Наступило короткое молчание, особенно мучительное для телезрителей, – молчание, вызванное тем, что Брэнсон по вполне понятным причинам не очень стремился говорить, а остальные не могли и придумать, что сказать. Наконец Картленд спросил:
– Откуда у вас уверенность, что все четыре заряда сработают одновременно?
– Все просто. Радиоволна активирует электрический элемент, который пережигает проводок в детонаторе с гремучей ртутью. Взрывается детонатор – взрывается и «улей». Одного вполне достаточно. Остальные сдетонируют.
– Полагаю, это все ваши требования на сегодня? – мрачно произнес Квори.
– Не совсем. – Брэнсон, словно извиняясь, развел руками. – Остался сущий пустяк.
– Хотел бы я знать, что вы считаете пустяком.
– Четверть миллиона долларов.
– Поразительно!

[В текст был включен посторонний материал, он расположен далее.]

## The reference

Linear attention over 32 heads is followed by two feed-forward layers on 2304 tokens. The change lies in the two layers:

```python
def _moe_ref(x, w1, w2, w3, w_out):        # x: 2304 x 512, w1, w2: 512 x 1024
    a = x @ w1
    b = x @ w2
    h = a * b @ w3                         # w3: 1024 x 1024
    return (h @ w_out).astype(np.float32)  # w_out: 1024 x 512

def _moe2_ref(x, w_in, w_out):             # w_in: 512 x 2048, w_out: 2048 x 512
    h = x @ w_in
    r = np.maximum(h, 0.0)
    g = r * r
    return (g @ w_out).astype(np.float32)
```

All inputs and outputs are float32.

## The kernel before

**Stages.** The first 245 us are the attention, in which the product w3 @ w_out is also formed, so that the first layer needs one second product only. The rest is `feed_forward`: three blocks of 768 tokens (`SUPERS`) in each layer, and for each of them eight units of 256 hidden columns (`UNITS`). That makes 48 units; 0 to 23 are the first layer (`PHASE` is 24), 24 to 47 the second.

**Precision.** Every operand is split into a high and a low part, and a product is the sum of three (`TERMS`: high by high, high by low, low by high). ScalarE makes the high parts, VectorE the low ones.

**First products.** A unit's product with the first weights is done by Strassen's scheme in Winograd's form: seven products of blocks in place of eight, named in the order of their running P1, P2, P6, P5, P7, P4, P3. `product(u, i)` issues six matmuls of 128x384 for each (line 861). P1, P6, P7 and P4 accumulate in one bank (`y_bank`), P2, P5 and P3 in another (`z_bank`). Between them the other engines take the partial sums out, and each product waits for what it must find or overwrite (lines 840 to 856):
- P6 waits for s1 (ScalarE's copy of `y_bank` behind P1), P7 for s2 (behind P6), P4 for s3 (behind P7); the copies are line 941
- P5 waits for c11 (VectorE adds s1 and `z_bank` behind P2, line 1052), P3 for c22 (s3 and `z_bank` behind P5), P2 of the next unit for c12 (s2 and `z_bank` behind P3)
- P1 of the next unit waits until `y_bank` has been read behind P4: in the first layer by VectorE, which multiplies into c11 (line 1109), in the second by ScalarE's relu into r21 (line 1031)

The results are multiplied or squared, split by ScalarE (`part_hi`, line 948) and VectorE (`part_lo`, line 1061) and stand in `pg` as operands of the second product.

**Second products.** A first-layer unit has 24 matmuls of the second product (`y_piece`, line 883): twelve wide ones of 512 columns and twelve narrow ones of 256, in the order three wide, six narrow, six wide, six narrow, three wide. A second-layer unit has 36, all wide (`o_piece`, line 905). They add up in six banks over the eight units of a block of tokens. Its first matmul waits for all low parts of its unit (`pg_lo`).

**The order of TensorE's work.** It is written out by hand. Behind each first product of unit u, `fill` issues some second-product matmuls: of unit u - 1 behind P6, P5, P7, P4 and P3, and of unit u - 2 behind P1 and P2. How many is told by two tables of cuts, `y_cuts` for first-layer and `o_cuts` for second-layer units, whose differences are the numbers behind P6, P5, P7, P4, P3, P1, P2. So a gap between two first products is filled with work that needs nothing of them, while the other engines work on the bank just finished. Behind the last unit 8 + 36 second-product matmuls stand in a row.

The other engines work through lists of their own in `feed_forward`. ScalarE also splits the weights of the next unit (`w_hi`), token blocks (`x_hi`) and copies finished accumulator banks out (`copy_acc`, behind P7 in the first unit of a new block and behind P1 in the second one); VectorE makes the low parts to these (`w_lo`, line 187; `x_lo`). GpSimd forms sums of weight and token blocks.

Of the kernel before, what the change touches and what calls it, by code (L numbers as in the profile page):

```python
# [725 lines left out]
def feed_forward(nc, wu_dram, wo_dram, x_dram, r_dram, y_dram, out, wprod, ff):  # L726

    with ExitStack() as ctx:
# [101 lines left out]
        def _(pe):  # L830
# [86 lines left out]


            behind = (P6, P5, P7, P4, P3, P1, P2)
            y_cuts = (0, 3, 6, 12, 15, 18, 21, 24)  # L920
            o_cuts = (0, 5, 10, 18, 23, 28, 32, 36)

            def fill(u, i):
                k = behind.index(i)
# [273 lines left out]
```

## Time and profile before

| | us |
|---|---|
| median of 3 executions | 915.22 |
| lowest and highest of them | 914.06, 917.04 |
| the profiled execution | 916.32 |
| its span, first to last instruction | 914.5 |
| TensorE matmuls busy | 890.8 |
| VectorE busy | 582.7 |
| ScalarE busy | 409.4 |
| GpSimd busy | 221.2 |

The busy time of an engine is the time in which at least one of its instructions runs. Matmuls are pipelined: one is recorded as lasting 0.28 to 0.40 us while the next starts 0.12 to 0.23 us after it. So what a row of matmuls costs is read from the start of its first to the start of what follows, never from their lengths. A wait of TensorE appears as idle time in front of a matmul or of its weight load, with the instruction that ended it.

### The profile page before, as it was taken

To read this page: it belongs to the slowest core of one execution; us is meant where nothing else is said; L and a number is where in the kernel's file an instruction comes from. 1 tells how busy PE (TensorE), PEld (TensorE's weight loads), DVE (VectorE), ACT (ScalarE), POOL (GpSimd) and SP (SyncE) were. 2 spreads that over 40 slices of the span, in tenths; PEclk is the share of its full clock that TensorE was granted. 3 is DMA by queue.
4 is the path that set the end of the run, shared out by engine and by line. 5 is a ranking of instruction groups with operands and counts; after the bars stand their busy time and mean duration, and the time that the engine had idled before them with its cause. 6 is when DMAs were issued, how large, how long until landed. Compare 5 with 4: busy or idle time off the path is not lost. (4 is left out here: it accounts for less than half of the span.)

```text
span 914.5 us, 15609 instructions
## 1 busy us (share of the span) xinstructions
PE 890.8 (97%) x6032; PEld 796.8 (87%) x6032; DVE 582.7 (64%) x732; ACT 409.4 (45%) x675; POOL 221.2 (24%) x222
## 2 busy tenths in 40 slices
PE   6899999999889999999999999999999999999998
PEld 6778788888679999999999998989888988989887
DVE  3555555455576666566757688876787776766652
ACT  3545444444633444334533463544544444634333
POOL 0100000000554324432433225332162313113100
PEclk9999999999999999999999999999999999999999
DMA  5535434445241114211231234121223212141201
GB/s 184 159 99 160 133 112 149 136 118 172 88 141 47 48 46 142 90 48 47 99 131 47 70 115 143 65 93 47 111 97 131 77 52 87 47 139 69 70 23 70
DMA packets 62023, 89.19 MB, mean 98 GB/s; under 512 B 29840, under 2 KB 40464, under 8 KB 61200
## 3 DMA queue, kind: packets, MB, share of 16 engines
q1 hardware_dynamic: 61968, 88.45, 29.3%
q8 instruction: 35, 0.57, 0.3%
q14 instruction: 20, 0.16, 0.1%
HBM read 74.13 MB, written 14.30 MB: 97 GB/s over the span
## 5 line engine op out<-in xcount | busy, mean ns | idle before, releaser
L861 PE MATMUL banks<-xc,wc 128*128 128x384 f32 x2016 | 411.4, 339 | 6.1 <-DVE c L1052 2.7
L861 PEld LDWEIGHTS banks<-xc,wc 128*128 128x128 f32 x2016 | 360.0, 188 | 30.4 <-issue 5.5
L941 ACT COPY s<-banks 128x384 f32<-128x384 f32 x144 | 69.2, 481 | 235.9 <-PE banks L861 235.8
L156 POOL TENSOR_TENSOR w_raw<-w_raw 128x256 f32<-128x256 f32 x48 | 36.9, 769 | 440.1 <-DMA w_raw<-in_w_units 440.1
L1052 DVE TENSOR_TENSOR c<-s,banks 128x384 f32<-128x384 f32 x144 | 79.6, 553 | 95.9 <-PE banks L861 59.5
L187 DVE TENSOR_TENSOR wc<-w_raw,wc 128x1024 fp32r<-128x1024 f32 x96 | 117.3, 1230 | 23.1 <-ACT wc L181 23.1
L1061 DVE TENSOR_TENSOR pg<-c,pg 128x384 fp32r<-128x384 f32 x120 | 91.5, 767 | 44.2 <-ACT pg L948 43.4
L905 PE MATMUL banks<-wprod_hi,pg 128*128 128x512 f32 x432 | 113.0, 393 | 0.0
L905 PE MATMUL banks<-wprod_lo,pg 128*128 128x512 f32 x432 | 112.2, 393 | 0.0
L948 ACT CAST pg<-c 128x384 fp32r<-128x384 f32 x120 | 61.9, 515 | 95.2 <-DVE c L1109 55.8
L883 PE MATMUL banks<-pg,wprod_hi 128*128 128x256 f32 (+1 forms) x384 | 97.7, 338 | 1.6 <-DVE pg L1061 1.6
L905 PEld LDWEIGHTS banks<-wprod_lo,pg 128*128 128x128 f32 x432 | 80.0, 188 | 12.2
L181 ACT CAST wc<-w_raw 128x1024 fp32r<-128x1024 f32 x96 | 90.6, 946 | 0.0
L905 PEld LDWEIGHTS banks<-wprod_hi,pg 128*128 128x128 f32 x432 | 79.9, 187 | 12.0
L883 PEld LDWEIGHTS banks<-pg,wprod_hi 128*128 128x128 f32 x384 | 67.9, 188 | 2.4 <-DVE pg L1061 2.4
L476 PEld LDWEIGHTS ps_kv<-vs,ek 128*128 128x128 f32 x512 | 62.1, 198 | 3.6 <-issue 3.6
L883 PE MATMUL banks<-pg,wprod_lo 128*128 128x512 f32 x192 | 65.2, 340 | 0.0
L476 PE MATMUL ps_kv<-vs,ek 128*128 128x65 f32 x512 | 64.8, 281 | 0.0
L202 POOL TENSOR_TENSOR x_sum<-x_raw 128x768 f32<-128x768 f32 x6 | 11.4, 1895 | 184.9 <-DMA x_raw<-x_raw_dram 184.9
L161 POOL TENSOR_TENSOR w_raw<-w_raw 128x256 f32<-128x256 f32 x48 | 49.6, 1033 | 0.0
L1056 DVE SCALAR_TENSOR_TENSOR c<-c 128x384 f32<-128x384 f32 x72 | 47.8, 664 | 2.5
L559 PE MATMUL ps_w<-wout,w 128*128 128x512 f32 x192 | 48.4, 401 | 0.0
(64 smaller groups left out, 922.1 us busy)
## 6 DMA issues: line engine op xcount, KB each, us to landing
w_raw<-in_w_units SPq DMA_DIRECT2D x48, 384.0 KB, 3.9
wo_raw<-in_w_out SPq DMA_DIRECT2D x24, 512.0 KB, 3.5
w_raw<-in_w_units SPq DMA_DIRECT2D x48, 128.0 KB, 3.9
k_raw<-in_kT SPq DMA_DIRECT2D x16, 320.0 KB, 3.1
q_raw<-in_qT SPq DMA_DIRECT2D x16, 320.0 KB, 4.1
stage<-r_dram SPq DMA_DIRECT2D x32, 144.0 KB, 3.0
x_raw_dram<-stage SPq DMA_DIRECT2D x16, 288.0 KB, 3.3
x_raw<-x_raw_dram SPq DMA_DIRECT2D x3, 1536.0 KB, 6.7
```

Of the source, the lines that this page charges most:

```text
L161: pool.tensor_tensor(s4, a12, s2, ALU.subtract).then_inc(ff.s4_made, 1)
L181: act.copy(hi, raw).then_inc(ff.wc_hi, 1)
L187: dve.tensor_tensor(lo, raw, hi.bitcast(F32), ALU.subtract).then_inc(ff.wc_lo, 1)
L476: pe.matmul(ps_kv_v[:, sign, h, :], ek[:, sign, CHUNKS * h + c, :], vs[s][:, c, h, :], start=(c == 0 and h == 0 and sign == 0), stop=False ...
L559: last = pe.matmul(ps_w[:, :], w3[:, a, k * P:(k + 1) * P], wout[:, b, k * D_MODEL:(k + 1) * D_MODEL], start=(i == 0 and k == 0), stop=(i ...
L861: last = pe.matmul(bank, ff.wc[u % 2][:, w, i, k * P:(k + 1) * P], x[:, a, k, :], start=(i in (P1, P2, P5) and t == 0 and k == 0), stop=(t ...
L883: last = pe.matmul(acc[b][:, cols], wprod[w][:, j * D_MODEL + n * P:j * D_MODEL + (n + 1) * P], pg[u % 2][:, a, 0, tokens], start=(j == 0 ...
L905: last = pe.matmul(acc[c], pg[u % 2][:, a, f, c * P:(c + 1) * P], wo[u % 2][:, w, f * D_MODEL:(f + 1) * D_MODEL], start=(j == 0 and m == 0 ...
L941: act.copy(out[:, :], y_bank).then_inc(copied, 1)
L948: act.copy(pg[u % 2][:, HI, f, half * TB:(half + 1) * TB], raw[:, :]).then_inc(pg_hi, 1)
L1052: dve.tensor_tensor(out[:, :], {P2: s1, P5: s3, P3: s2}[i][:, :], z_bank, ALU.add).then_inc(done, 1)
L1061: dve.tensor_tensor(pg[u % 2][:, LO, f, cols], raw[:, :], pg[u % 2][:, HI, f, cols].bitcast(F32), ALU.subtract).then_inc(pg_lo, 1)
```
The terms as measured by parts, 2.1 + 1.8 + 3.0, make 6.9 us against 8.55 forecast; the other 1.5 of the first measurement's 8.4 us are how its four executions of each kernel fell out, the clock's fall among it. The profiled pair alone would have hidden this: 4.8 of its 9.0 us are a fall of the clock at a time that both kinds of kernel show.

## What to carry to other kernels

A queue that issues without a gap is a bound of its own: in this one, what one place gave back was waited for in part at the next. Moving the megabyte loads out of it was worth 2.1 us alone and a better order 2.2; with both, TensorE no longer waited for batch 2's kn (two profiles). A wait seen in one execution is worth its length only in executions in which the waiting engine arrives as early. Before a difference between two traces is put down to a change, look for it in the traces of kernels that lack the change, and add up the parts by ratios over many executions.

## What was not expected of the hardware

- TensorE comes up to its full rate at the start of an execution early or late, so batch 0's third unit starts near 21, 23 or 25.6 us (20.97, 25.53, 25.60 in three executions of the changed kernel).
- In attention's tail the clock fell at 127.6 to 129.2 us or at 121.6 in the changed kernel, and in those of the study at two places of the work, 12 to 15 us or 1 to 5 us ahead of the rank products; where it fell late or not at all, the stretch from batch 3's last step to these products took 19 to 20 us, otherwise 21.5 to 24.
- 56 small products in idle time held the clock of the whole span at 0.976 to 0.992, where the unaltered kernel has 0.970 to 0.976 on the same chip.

По вашим стандартам, это всего лишь песчинка. И за что, позвольте узнать?
– На покрытие моих расходов.
– Ваших расходов? – Квори дважды глубоко вздохнул. – Господи, Брэнсон, да вы скряга, каких поискать!
– Я привык к тому, что люди по-всякому называют меня, – пожал плечами Брэнсон. – Меня не так легко обидеть, к тому же я научился мужественно переносить невзгоды. Итак, что касается платежа – вы ведь собираетесь платить, не так ли?
Никто не сказал ни да ни нет.
– По поводу перевода денег нужно будет договариваться с моим другом из Нью-Йорка. У него есть друзья в некоторых европейских банках. – Брэнсон посмотрел на часы. – Сейчас полдень, то есть в Центральной Европе восемь или девять часов вечера, а все приличные европейские банки закрываются ровно в шесть. Поэтому я буду чрезвычайно признателен, если вы сообщите мне о своем решении к семи часам завтрашнего утра.
– О каком решении? – осторожно спросил Квори.